Waxing poetic | SummitDaily.com

Waxing poetic

Ever wonder how much rope patrollers string up at resorts on an average day? Does your ski boot chafe your ankle, and no one seems to be able to tell you why? Want to know why your favorite trail hasn’t opened this year?

Submit your snowsport-related questions to The Weekly Ski Poll, and we’ll find the answers. Send questions to rwilliams@summitdaily.com, fax at (970) 668-0755 (ATTN: Ski Poll) or call (970) 668-3998, ext. 237. Make sure to include your name, address and phone number. We’ll select a different question each week and run the answer on Friday.

This week’s question: The weather’s getting warmer and the snow’s getting wetter – how do I adjust my wax for the best glide?

How you wax your gear and what type of wax you use depend exactly on those conditions in question – it depends on the air temperature, the humidity, the snow conditions and whether or not you just want a smooth ride or you’re racing.

But keep in mind, if you’re a purist – or one who fancies being in touch with the roots of snowsports – you wouldn’t be waxing at all. When early Scandinavians began skiing about 3,000 years ago, it was on what we’d call primitive boards – wood. They didn’t even have access to lacquers or shellacs.

“They might have used fat or whale blubber or something like that to keep the skis from icing up,” said Jim Deines, co-owner of Precision Ski in Frisco and Keystone. “But we really use it to go fast. They weren’t interested in that so much.”

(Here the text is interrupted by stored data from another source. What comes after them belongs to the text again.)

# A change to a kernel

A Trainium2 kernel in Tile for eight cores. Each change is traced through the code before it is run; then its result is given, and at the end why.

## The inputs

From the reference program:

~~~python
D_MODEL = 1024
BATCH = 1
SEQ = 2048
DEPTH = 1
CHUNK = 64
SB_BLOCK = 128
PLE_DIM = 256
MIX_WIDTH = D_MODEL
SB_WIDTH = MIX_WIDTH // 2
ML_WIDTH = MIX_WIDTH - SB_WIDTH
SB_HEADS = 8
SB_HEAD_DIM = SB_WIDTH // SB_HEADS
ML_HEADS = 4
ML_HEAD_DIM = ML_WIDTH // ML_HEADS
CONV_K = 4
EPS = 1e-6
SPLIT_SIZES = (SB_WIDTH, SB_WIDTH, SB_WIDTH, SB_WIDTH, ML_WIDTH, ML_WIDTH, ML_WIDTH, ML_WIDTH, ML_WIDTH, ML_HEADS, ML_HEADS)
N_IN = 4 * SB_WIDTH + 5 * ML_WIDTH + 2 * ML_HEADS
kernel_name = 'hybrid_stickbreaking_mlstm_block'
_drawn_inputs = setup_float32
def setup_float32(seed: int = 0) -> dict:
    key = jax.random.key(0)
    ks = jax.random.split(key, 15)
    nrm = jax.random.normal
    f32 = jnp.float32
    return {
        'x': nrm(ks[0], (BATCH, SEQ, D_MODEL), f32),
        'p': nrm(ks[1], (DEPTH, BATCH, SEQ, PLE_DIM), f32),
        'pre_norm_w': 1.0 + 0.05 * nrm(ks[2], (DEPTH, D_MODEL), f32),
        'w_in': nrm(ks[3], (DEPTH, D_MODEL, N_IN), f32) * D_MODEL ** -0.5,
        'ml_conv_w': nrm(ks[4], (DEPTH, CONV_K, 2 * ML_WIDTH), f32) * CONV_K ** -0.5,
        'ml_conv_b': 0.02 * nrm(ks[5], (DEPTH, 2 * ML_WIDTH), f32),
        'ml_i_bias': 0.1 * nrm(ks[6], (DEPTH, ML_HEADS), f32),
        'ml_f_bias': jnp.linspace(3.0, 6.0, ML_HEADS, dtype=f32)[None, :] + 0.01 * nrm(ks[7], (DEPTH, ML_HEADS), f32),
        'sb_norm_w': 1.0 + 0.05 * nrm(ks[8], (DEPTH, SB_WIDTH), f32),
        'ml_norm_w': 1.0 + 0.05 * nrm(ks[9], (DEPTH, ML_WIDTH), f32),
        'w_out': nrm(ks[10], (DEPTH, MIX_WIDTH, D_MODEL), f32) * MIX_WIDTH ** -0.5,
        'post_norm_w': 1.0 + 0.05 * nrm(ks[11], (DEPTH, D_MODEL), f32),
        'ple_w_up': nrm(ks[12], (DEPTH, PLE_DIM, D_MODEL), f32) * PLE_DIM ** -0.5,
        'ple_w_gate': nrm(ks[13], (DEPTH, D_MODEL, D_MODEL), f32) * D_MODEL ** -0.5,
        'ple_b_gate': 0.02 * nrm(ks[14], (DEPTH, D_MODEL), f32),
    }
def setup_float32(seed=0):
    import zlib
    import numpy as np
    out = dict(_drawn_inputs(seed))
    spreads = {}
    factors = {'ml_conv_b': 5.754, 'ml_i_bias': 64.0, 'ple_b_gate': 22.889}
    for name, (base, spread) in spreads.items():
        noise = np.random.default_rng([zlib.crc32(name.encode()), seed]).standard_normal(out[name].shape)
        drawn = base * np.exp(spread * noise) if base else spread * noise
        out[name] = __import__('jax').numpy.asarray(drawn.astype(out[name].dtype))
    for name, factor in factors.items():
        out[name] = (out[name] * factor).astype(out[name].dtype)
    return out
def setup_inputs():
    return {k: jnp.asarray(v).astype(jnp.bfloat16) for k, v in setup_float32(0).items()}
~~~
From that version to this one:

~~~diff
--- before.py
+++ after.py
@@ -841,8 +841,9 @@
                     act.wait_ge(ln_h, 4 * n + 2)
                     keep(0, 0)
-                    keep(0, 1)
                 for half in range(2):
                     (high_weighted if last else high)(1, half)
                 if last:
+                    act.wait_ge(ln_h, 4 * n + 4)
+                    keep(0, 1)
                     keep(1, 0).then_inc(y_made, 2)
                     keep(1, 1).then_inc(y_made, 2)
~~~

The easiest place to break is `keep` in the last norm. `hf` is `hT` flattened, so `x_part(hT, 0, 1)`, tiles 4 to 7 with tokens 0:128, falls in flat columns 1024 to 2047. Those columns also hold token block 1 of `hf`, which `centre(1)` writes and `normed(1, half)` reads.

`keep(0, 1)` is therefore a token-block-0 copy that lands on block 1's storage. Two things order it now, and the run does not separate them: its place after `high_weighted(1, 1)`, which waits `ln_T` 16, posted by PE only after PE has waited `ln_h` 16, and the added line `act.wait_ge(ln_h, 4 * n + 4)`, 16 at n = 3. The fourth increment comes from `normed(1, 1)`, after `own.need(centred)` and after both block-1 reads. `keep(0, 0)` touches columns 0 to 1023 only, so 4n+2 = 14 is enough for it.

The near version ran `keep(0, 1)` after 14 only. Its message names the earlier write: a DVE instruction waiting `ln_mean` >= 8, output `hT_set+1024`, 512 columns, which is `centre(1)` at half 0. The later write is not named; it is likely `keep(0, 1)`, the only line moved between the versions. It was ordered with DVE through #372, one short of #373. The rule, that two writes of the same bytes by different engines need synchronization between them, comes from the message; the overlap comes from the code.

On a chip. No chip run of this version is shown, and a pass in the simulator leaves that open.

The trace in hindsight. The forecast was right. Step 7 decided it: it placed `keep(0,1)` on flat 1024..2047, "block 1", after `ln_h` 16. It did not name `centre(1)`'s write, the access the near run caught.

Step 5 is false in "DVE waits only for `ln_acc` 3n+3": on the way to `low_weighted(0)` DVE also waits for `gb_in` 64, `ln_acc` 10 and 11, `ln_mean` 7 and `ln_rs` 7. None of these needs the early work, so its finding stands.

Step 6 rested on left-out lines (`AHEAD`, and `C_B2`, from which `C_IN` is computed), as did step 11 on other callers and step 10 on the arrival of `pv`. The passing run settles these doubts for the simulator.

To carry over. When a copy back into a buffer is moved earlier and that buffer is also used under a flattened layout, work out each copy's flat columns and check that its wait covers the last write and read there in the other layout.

Skiing in the American West moved from hunting, mail delivery and transportation into racing in the late 1800s. Still, waxing appeared only about 40 years ago with the advent of P-Tex bases. Since then, waxes have changed as ski technology has evolved.

According to Ian Harvey, a race service tech for Pioneer Sports in Heber, Utah, and a marketing representative for Toko waxes, the original glide waxes were akin to candle wax. The only difference was the hardness – a function of how long the wax was distilled. (Distillation removes oil from the wax, increasing its hardness.)

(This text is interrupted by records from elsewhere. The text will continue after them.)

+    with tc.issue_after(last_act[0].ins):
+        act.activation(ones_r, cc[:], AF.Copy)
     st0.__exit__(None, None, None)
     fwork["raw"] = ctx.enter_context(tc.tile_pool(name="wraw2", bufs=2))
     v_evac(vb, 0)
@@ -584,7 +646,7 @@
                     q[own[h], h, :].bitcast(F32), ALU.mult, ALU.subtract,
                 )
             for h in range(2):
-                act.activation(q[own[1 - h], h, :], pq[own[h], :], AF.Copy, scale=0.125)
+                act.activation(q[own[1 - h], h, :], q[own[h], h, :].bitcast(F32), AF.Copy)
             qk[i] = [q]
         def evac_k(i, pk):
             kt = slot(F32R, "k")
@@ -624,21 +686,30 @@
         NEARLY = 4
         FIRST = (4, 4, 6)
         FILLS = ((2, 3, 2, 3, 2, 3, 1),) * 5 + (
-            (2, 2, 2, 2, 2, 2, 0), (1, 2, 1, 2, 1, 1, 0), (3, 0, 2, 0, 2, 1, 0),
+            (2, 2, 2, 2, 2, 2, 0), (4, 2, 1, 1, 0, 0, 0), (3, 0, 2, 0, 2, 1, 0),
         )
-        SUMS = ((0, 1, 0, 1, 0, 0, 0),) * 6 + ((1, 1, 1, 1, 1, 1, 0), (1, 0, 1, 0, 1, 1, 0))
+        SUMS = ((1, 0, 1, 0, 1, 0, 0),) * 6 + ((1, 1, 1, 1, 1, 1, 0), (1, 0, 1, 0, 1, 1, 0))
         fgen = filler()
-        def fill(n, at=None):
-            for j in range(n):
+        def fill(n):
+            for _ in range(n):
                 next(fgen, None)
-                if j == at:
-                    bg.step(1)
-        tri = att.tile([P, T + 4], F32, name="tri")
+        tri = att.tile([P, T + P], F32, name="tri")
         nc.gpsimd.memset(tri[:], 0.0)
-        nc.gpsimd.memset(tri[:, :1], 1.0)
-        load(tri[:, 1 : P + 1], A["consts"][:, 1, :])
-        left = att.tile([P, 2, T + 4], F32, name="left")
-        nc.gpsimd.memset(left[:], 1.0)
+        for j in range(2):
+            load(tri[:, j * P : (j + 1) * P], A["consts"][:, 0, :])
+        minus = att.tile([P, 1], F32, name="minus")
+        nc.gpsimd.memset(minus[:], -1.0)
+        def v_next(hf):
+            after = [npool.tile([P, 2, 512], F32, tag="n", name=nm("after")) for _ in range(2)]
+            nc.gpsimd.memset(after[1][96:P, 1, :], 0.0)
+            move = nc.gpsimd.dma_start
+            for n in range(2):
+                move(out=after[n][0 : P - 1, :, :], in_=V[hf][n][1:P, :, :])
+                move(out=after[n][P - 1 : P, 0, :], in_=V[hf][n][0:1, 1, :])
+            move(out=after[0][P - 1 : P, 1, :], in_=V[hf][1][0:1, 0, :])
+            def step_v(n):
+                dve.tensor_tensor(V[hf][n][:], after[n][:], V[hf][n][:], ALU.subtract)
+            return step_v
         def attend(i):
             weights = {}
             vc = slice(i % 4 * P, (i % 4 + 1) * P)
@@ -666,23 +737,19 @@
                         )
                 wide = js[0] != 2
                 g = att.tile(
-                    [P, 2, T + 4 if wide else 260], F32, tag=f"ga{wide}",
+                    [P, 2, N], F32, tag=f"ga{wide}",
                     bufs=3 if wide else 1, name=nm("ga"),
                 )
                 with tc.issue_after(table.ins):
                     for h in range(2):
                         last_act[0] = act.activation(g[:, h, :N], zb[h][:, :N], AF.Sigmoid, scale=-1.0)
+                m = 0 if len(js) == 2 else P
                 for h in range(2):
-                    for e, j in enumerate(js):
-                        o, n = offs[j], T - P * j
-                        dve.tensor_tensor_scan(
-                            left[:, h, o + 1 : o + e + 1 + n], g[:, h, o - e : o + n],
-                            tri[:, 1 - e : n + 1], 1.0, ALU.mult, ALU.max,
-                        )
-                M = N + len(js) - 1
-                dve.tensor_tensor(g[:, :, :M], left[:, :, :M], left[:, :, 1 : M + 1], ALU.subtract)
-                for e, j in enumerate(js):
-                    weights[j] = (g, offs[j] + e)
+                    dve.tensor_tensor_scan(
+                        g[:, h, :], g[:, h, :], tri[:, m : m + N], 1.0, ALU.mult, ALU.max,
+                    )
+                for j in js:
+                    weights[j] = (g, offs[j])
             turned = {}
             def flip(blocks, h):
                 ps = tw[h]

These days, Harvey said, wax manufacturers add synthetic hardeners instead of distilling, and the newest revolution is fluorinated waxes (just like your toothpaste) and liquid applications.

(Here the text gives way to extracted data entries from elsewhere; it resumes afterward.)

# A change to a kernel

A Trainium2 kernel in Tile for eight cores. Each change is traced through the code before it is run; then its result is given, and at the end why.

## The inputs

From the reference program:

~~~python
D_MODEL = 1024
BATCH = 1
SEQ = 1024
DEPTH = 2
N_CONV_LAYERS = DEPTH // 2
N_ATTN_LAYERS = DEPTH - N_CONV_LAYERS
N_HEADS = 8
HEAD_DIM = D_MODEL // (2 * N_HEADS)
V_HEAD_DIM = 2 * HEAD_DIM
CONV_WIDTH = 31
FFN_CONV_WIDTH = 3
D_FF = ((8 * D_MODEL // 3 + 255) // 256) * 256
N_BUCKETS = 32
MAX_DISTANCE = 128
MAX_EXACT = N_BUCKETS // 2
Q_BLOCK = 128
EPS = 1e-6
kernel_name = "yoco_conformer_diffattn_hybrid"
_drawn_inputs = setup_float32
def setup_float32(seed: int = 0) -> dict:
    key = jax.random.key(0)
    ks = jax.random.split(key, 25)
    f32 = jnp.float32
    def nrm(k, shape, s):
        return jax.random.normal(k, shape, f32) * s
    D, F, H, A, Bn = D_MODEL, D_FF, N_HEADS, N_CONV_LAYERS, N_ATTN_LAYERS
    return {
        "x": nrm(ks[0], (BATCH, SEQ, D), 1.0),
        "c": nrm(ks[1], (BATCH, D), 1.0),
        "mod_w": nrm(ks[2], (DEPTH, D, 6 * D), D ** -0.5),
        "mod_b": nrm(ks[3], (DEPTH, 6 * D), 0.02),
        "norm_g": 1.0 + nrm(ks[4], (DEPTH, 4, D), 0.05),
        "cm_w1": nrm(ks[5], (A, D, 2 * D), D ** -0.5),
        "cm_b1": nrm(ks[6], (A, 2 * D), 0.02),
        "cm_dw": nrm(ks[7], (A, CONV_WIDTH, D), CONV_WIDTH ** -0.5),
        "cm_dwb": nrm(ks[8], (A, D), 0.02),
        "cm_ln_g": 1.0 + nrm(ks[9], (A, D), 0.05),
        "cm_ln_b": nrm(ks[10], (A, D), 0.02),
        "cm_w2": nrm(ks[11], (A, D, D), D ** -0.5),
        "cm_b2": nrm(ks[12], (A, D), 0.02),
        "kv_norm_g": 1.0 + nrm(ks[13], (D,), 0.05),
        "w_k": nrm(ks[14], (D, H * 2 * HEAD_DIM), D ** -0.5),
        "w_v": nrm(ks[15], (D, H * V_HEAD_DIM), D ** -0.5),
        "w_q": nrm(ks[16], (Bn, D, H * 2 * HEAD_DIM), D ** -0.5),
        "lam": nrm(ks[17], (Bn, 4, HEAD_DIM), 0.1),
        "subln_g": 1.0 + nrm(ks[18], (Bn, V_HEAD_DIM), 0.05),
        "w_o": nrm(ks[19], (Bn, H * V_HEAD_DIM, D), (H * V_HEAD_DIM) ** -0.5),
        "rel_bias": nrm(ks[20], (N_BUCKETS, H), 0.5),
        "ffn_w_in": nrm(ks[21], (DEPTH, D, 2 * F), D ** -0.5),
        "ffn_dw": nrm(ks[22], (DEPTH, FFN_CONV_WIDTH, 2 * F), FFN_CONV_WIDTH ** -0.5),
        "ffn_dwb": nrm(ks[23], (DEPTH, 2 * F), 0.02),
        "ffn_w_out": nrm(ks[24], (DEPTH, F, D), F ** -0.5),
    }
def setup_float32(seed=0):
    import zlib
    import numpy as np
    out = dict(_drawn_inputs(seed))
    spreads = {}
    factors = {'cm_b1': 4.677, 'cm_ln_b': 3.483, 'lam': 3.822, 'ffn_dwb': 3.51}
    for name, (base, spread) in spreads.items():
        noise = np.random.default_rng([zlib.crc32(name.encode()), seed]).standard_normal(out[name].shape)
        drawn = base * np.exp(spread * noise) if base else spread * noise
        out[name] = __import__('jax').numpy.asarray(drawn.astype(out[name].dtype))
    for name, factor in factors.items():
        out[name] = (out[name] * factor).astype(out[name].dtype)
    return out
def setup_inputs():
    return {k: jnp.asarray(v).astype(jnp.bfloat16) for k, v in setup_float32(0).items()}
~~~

And that brings us back to the original question.

Spring can mean a lot of wax problems. Jack Wilt, a ski tech at Mountain Sports Outlet in Silverthorne and Christy Sports at Copper Mountain, sees it all the time.

“The weather warms up, and the people coming up from Denver or wherever still have their cold wax on,” Wilt said. “They end up having to stop and come into the shop to get it fixed.”

The wax needs to be changed to accommodate the change in the snow crystals, said Breckenridge’s Mountain Outfitters owner Ket McSparin. In cold weather, snow crystals are sharp and angular; a harder wax helps skis stick when you want them to and glide when you’re moving. Warm air metamorphoses snow crystals and softer waxes are the ticket.

To adjust to spring conditions, Wilt suggested first cleaning the base of skis or boards. A spray-on base cleaner will do, he said.

In applying the wax, Wilt said to pick a wax based on the next day’s predicted temperature and to mix in an all-

temperature wax – making sure that both waxes are made by the same company.

“By mixing it, you can give or take a few degrees on the temperature and not have any problems,” Wilt said.

McSparin had an additional recommendation for downhill action. He said to take your gear to a shop with a stone grinding machine – several shops have them – and have the techs grind it for wet conditions.

Spring skiers might have experienced “suction,” especially prevalent in racing, which is the sensation that a ski or board is sticking to the wet snow. McSparin said the structuring a stone grinding gives a base allows air in between the base and the moist snow.

“The grinding really means less maintenance for the consumer at home,” McSparin said.

After waxing, he added, use a brush to get the wax out of the pattern ground into the base.

For Nordic skiers, McSparin had some other tips on wax. He suggested the same stone grinding (unless you use waxless skis). In the middle area of the cross country skis, McSparin said to use a klister.

Klister, the Norwegian word for “glue,” is a sticky paste that comes in a tube and helps the ski grip wet, sun-melted snow in the skating phase.

McSparin said Nordic skiers using waxless skis might encounter snow balling up in the “scales” on the base of the ski. He said that’s the result of dirt caught under the scales. Moisture sticks to the dirt and forms ice, slowing down a skier. Use a base cleaner, McSparin said, and follow up with any of several liquid or paste, rub-on waxes specially made for that type of ski.

“But essentially, glide waxes are glide waxes,” McSparin said. “It really just depends on the temperature, unless you’re racing. And these days, they’re making paste and liquid waxes that come with brushes or a sponge head. They’re easy to apply and you can throw it on quickly the night before a powder day.”